▶ [DESCRIPTION OF THE TASK]: Every line holding the string "False" should be copied out of the listing.
--- DATASET ENTRIES Enclosed Below ---
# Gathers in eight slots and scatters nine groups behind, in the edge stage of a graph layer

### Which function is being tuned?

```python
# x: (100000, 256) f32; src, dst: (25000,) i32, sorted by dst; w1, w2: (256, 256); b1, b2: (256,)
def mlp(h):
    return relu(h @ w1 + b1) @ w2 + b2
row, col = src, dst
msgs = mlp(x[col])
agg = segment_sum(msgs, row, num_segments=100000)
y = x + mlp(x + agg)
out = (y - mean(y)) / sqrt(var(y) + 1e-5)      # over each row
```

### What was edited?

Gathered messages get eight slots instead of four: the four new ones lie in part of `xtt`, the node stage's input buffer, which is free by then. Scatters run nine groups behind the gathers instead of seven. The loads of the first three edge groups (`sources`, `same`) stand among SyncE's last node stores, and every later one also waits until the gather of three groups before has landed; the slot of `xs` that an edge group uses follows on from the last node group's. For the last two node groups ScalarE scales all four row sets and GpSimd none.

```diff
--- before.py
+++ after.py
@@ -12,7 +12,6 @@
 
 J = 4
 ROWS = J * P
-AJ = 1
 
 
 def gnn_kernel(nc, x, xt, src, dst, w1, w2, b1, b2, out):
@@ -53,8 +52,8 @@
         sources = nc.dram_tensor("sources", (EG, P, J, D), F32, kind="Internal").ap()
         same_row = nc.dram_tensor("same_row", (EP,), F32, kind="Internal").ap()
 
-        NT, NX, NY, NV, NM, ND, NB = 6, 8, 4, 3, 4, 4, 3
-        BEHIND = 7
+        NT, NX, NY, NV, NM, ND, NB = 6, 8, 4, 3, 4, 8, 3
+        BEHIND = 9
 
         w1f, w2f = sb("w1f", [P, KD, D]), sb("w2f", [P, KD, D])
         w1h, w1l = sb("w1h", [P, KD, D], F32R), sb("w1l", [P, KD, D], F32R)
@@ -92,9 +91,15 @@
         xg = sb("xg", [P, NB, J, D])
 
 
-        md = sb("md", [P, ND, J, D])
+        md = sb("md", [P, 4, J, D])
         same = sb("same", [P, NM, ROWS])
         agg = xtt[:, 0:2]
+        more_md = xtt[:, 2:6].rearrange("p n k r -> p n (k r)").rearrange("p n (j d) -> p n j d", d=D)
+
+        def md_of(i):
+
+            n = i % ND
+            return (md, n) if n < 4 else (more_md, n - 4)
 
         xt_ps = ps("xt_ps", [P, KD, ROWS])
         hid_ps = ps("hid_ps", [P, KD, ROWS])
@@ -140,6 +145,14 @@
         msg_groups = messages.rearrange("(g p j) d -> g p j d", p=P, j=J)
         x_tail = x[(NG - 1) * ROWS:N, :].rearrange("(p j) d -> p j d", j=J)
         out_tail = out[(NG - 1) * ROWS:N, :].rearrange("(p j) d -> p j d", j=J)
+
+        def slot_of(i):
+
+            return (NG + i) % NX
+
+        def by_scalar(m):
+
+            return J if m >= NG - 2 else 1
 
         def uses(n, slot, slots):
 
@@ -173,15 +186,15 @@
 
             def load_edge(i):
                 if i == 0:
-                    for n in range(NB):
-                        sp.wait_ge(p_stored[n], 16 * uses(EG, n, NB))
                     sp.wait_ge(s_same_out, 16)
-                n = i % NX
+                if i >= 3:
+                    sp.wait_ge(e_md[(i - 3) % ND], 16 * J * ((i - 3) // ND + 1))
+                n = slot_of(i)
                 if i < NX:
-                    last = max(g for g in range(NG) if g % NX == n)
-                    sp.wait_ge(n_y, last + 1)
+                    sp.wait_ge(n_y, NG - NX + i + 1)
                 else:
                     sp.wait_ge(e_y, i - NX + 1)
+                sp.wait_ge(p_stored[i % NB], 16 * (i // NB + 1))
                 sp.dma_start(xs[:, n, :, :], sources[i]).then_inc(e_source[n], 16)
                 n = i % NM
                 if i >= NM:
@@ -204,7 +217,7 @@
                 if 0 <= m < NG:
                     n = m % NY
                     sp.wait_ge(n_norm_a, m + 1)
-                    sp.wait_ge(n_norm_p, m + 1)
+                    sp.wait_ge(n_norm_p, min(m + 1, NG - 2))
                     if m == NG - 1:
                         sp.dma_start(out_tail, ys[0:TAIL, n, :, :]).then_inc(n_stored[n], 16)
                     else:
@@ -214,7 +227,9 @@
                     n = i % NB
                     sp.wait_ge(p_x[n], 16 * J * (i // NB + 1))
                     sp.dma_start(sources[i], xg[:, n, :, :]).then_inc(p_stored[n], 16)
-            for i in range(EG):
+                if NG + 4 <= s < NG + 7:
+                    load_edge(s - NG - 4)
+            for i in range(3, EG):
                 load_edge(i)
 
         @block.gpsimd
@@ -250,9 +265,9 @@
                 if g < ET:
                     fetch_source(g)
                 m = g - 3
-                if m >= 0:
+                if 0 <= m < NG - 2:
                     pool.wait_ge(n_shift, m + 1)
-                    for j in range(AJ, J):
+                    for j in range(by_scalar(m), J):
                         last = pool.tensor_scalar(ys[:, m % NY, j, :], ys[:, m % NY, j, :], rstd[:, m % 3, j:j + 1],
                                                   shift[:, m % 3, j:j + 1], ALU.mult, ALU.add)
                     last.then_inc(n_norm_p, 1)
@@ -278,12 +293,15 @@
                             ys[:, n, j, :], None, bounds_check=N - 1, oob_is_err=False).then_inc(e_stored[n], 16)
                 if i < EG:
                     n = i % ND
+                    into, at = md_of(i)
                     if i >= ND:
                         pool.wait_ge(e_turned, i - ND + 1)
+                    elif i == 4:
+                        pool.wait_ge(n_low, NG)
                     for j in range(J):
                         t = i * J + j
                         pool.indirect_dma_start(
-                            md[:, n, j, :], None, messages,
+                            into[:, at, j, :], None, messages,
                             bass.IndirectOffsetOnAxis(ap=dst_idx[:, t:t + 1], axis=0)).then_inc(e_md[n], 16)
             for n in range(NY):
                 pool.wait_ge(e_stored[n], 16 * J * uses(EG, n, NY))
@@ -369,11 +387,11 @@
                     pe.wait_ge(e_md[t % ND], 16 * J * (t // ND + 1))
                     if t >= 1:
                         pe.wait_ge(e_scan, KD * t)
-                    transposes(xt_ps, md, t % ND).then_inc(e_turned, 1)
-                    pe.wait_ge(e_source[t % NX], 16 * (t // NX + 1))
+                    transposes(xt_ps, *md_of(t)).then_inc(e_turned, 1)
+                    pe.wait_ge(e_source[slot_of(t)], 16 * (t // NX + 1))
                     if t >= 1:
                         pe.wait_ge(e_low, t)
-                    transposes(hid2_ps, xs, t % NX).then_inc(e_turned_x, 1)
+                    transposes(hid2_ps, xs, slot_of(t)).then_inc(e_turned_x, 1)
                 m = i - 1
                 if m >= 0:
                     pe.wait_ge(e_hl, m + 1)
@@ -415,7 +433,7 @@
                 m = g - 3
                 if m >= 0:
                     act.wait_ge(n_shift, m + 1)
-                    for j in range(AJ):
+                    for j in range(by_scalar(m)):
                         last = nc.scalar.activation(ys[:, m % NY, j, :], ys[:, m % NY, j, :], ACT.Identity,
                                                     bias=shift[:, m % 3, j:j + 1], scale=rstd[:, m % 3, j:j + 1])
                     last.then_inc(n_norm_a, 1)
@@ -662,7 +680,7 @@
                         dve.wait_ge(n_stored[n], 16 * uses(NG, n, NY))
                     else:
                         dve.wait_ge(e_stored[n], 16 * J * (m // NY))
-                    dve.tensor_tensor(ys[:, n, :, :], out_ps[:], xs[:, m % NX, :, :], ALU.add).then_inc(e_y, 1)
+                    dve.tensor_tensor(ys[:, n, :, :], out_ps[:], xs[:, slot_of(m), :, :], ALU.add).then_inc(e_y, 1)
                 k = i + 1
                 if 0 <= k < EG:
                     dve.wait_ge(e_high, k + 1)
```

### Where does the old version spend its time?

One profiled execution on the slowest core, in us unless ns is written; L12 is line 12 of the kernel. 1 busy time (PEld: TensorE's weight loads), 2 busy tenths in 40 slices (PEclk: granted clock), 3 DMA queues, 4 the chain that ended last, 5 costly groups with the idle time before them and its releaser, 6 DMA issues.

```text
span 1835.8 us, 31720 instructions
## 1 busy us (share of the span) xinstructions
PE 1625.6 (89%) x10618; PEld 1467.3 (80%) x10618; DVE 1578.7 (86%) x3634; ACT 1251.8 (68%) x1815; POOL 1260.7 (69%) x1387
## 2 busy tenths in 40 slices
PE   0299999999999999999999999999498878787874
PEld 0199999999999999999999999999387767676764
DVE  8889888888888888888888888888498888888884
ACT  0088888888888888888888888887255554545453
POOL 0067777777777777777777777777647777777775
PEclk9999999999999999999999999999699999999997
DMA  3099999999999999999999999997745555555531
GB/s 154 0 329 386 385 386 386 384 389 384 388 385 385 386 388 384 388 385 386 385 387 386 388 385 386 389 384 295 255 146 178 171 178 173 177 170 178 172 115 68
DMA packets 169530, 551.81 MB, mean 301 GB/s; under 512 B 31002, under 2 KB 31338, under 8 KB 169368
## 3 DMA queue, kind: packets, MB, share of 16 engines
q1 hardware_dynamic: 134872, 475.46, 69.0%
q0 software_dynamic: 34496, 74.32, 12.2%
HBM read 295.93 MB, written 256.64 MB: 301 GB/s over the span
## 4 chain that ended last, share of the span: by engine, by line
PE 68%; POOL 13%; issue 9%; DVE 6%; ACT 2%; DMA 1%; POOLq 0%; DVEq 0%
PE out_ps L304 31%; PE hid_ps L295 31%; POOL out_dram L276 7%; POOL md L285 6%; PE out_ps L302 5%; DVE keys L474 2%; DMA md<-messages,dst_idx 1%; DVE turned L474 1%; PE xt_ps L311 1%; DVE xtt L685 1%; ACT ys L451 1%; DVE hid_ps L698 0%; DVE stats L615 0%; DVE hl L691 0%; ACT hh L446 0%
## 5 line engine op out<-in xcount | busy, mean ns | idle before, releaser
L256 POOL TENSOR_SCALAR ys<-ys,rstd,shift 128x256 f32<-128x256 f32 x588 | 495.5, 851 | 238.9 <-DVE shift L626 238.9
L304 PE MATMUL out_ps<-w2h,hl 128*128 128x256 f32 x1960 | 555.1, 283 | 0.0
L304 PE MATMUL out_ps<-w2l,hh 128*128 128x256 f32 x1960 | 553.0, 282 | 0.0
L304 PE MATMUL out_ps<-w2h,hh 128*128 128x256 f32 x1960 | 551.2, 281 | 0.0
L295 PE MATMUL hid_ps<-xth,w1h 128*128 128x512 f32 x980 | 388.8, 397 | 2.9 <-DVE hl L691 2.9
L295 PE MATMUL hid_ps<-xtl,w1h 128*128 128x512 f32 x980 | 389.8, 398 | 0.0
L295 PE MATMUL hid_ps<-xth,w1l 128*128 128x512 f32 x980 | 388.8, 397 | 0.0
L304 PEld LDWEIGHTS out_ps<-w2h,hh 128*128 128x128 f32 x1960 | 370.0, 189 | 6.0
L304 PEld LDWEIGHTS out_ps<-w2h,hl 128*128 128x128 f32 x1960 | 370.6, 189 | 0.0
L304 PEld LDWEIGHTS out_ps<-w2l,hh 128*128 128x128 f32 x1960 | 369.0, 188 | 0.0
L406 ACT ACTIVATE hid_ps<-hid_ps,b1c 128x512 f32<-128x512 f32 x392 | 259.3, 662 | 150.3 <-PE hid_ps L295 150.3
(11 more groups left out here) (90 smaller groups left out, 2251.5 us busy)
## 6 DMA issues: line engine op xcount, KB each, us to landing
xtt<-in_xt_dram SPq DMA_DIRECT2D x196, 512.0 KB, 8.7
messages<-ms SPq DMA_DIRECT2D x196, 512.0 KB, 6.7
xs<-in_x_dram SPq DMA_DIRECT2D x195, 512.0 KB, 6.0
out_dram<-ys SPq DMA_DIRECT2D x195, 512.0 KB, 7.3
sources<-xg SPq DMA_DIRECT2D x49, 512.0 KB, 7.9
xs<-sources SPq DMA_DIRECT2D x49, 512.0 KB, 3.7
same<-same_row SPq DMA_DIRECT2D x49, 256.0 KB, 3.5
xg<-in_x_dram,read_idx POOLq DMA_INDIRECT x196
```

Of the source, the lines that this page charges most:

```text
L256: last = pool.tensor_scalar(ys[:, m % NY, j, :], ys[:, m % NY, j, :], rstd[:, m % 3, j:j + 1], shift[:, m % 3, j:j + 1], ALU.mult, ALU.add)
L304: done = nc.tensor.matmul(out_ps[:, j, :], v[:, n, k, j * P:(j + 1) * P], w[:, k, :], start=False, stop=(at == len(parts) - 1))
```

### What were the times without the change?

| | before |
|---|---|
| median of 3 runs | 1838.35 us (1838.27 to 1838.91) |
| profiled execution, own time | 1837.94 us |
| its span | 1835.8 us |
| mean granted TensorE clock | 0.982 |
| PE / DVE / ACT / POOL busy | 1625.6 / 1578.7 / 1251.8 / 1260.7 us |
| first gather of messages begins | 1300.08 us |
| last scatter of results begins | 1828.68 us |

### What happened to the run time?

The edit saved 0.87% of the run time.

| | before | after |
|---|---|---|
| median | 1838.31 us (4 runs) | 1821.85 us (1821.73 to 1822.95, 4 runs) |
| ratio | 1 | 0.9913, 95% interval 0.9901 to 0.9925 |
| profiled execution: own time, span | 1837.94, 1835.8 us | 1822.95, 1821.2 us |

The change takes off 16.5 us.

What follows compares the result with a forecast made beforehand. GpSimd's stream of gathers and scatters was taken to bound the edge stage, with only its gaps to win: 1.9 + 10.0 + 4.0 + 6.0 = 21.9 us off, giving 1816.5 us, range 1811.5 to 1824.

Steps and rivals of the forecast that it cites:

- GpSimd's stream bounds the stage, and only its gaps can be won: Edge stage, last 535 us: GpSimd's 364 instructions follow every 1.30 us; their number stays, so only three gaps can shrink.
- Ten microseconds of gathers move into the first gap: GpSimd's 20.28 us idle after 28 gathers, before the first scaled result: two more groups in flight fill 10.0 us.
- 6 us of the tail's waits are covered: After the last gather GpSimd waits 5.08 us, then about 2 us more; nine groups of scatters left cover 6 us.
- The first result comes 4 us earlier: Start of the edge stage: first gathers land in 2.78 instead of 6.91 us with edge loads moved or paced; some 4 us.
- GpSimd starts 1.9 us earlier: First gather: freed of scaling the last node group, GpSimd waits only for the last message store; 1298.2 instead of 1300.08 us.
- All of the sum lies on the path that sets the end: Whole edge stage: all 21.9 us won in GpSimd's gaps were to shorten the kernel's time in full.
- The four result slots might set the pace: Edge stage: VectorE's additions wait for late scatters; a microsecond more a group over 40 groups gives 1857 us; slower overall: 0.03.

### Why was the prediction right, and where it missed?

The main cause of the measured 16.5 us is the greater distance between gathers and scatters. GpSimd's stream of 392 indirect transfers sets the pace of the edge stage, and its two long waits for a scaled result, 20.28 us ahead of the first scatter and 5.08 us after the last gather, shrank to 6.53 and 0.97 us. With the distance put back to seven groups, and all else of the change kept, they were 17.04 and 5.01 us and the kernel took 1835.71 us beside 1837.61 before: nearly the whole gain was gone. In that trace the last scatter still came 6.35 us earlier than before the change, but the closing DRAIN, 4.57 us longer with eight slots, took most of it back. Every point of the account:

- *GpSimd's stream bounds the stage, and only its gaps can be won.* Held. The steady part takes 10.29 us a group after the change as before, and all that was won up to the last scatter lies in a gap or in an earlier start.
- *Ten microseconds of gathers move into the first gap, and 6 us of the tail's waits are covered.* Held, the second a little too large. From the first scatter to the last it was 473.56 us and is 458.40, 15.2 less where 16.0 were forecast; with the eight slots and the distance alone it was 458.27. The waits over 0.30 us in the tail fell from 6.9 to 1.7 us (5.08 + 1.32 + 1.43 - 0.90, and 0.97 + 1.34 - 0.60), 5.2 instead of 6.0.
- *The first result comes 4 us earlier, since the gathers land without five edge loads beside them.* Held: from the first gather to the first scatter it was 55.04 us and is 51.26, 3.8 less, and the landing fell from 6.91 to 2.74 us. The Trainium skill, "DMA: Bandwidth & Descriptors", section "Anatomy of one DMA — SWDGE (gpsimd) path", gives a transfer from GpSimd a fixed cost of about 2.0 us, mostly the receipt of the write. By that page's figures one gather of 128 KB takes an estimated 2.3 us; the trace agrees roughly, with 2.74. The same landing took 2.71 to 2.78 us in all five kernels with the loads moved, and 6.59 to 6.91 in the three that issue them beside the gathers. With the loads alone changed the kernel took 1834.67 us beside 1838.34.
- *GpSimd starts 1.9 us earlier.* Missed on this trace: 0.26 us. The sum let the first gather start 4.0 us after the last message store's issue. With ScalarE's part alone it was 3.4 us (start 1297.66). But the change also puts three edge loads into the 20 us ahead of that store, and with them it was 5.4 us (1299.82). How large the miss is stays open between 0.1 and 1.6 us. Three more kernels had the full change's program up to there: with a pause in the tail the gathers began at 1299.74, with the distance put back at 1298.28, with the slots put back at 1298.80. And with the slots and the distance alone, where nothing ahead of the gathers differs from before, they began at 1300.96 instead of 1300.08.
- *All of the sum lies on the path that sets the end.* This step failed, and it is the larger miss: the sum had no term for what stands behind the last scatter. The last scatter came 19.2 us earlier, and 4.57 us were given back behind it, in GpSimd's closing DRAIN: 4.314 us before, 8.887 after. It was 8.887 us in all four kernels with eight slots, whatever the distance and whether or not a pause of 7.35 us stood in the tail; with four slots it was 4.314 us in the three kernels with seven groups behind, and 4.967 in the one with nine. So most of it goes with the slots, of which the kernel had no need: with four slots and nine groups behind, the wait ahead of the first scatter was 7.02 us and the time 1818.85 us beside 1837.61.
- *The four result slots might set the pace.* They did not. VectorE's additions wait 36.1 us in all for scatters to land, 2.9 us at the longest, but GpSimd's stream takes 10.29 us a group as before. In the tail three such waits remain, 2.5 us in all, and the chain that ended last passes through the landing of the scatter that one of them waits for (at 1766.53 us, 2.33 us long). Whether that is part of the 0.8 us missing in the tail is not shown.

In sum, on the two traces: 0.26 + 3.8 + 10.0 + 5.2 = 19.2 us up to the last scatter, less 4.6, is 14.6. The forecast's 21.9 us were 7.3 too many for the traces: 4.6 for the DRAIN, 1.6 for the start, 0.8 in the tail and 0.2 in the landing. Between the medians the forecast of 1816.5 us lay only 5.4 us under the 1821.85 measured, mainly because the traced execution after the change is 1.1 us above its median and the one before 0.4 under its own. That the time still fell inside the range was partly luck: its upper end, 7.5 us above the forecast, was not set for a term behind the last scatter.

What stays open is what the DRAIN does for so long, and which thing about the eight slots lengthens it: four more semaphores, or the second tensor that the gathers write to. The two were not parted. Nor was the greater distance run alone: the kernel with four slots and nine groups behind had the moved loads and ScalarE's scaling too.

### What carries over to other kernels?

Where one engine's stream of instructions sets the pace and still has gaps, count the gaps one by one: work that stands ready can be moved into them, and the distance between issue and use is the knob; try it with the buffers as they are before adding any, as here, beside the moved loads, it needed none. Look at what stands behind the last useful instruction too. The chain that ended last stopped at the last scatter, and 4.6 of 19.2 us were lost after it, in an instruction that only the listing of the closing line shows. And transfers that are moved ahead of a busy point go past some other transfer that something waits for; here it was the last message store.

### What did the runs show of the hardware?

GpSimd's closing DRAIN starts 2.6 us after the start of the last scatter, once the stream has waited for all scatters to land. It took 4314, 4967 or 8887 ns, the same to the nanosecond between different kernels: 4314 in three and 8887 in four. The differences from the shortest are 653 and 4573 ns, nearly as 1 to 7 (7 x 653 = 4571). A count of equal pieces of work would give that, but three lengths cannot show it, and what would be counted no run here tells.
--- End of Enclosed DATASET ENTRIES ---
▶ [SOLUTION TO THE EXERCISE]:
                             ys[:, n, j, :], None, bounds_check=N - 1, oob_is_err=False).then_inc(e_stored[n], 16)
L304: done = nc.tensor.matmul(out_ps[:, j, :], v[:, n, k, j * P:(j + 1) * P], w[:, k, :], start=False, stop=(at == len(parts) - 1))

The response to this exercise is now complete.